And they just killed that. So I don’t know what strategy she is
pursuing here. But it seems like a bad one.
We could talk about this one at length. But we were going to
bring this up. But you know, generally speaking, technology
drives productivity gains, but it’s deflationary.
Explain what that means on in like a practical sense, maybe,
you know, that the technology.
So let’s say, let’s say that you have to pay a bunch of people to
make a t shirt. And then a machine is built that makes the
t shirt, the cost of the t shirt goes down. Because one machine
can just print out 100 t shirts an hour, whereas it would take
five people, you know, 10 hours to make those hundred t shirts
or whatever it is, right. So a technology of kind of emerges.

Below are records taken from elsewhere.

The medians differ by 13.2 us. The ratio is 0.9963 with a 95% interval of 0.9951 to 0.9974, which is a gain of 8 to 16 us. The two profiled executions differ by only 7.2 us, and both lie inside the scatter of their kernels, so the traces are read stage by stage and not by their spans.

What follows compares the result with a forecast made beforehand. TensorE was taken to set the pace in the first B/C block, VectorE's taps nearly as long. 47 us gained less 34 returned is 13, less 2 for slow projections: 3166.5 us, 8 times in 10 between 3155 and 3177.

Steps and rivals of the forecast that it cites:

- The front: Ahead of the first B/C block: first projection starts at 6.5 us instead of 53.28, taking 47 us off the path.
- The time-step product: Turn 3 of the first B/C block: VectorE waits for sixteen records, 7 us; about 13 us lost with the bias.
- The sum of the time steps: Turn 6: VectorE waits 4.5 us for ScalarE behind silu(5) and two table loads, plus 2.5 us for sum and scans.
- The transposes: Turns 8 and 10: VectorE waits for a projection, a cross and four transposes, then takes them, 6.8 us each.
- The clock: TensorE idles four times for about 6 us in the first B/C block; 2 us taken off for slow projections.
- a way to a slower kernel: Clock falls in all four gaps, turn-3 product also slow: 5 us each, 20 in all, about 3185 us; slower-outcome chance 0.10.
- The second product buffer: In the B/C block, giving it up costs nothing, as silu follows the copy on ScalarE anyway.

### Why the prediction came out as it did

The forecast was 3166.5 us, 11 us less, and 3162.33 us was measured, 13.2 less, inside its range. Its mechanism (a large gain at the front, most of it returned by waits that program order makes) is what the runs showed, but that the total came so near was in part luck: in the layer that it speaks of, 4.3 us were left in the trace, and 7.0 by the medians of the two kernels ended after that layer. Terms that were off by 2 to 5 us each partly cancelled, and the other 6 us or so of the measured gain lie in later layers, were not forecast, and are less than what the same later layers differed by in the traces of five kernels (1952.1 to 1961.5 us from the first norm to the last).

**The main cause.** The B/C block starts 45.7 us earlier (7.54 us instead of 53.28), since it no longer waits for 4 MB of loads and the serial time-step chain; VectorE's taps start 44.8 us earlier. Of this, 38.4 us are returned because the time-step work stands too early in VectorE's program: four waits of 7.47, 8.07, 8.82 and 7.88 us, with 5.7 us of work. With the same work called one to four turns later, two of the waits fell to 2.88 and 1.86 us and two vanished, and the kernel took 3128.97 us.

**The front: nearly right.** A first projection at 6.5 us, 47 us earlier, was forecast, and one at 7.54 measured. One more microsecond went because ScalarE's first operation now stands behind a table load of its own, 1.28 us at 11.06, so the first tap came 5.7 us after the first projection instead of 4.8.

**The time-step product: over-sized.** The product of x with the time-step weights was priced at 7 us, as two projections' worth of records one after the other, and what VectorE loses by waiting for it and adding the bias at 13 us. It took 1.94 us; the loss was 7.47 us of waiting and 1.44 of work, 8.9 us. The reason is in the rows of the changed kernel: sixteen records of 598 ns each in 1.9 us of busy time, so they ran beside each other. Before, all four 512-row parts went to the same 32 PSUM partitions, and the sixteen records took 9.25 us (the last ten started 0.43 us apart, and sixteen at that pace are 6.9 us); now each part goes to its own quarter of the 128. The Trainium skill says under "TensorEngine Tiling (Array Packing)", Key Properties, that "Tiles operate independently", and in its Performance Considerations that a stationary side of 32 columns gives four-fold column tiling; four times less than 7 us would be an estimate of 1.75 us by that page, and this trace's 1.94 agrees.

And those people are now theoretically out of jobs. But
what ends up happening is those people transition into new jobs
that didn’t exist before, and we end up seeing higher order
work take place. Think about the the world 200 years ago, do you
think we would have had any concept of people being uber
drivers, or people, you know, creating crafts and selling them
on Etsy, or YouTubers, content creators, people being yoga
teachers or yoga, or yoga teachers, psychotherapists, only
okay, well, there you go. Only fans or dog walkers, or all of
these, these service businesses, or, you know,
industries that simply did not exist before. And so the labor
that those that that percentage of the population was involved
in historically has gone away, because it’s been automated. As
that automation has happened, it’s allowed higher order
services jobs to emerge. And that will be the progression of
humanity forever. I will tell you guys, I was going to mention
this. Have you guys played with Dolly too? Yeah, the other day?
Yeah, sure. I got the login. I was my brother in law was
visiting, we were playing with Dolly too. And making funny
kind of explain what it is. Yep. So Dolly too is developed
by open AI. We all know Sam Altman, he’s been leading that
organization to great effect over the last couple of years.
And, and what they’re doing is they basically scan the web for
images, tag them, and then applied, you know, machine
learning to, you know, to basically allow natural
language creation of images from scratch. So the AI can
generate an image. And you can go to, you know, the internet
and look at a bunch of these, but the imagery is incredible.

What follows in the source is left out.